Dataset entries:
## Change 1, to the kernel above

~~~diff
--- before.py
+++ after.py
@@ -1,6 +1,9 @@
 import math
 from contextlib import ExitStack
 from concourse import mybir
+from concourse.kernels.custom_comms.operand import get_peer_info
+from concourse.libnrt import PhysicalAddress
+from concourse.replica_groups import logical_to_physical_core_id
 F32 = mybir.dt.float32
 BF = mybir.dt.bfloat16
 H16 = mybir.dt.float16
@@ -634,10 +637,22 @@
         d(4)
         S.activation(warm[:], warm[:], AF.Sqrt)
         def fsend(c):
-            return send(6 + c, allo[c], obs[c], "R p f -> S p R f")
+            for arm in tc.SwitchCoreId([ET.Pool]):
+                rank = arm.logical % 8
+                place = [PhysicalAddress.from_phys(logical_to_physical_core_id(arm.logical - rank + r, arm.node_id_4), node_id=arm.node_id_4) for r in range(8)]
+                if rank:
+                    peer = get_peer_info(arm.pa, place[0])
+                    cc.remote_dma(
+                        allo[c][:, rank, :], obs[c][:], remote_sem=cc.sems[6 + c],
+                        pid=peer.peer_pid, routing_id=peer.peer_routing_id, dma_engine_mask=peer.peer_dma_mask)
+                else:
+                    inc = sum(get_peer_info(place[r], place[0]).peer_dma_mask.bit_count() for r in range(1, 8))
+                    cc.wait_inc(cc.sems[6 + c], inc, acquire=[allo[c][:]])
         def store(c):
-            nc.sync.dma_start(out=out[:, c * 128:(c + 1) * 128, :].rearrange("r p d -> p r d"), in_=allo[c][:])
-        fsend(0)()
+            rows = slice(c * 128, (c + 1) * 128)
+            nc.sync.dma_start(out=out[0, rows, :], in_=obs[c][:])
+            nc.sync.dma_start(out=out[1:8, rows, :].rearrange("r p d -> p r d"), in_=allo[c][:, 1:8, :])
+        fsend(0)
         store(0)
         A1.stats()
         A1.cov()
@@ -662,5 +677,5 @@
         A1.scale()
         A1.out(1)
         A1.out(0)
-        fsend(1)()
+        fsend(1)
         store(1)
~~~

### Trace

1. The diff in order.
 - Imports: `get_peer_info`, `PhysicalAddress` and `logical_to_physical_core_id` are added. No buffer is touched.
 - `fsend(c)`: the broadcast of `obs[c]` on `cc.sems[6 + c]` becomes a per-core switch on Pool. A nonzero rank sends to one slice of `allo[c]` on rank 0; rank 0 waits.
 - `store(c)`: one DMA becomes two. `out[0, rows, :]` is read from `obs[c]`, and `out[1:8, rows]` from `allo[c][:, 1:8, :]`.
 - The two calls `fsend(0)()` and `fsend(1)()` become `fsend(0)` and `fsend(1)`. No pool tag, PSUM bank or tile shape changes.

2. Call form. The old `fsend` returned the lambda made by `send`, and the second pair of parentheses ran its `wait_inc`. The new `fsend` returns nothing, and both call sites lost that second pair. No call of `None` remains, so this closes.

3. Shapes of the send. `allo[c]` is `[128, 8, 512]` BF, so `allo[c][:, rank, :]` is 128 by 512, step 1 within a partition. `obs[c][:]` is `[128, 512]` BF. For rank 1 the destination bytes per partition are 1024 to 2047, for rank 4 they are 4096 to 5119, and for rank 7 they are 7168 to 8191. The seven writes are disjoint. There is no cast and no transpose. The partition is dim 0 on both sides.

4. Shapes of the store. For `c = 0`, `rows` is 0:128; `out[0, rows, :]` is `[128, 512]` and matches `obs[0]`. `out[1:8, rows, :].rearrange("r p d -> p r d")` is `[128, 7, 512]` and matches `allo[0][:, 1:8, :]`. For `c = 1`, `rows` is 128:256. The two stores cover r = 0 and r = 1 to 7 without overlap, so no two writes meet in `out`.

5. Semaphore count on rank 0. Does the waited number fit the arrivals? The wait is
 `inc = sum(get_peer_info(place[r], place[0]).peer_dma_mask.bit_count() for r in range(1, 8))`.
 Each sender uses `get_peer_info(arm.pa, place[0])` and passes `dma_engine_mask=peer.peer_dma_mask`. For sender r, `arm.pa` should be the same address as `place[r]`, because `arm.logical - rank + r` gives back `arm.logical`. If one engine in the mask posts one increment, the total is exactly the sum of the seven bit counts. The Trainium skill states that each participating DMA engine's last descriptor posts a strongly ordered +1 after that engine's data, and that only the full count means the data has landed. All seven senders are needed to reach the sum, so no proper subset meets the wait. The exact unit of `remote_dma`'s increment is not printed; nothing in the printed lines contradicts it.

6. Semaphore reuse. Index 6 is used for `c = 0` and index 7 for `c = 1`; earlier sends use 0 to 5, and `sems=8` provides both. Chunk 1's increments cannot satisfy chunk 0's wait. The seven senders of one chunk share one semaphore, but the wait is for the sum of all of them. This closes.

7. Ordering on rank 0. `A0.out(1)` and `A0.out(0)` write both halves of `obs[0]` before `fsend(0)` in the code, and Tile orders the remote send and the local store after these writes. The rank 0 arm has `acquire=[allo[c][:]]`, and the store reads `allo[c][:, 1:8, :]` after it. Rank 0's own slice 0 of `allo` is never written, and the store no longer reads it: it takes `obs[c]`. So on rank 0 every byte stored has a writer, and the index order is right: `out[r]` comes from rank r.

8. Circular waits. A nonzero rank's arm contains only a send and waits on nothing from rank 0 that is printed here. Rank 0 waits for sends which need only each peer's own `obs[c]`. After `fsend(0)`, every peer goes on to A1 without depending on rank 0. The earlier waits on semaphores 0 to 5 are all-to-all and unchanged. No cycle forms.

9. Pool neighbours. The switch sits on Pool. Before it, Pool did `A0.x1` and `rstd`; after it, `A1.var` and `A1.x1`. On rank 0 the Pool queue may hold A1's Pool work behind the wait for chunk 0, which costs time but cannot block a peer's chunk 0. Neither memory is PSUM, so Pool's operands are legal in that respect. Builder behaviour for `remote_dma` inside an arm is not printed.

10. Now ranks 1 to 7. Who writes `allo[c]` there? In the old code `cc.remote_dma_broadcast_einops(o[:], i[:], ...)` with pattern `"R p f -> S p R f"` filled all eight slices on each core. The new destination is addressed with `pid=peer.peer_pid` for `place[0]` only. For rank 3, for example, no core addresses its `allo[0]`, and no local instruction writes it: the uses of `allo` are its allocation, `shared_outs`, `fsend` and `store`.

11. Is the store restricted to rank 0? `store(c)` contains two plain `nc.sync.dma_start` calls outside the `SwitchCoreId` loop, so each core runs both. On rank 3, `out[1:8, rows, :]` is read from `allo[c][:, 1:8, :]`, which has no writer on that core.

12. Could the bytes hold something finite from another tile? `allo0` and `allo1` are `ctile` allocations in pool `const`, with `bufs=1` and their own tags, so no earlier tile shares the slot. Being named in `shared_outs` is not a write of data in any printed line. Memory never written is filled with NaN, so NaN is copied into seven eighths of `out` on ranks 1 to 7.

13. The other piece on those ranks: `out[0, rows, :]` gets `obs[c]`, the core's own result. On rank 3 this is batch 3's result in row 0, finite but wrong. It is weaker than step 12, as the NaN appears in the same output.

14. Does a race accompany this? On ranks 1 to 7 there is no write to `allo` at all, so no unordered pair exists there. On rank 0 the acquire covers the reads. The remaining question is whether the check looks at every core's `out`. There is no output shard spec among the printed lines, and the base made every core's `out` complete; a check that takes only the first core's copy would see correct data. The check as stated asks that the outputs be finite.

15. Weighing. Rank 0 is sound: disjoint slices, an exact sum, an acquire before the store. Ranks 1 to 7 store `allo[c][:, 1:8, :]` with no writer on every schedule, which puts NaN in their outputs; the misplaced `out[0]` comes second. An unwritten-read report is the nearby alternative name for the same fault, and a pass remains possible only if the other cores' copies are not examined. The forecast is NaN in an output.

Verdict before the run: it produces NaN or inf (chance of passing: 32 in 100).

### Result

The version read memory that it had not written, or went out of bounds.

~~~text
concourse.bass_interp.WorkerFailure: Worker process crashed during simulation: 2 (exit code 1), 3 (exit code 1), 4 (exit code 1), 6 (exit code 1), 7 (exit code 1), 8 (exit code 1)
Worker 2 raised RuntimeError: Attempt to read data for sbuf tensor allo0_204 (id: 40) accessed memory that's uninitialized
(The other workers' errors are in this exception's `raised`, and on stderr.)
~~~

ASSIGNMENT :: Going through the data above, return each line with the word "SwitchCoreId".

TASK RESPONSE ::
+            for arm in tc.SwitchCoreId([ET.Pool]):
11. Is the store restricted to rank 0? `store(c)` contains two plain `nc.sync.dma_start` calls outside the `SwitchCoreId` loop, so each core runs both. On rank 3, `out[1:8, rows, :]` is read from `allo[c][:, 1:8, :]`, which has no writer on that core.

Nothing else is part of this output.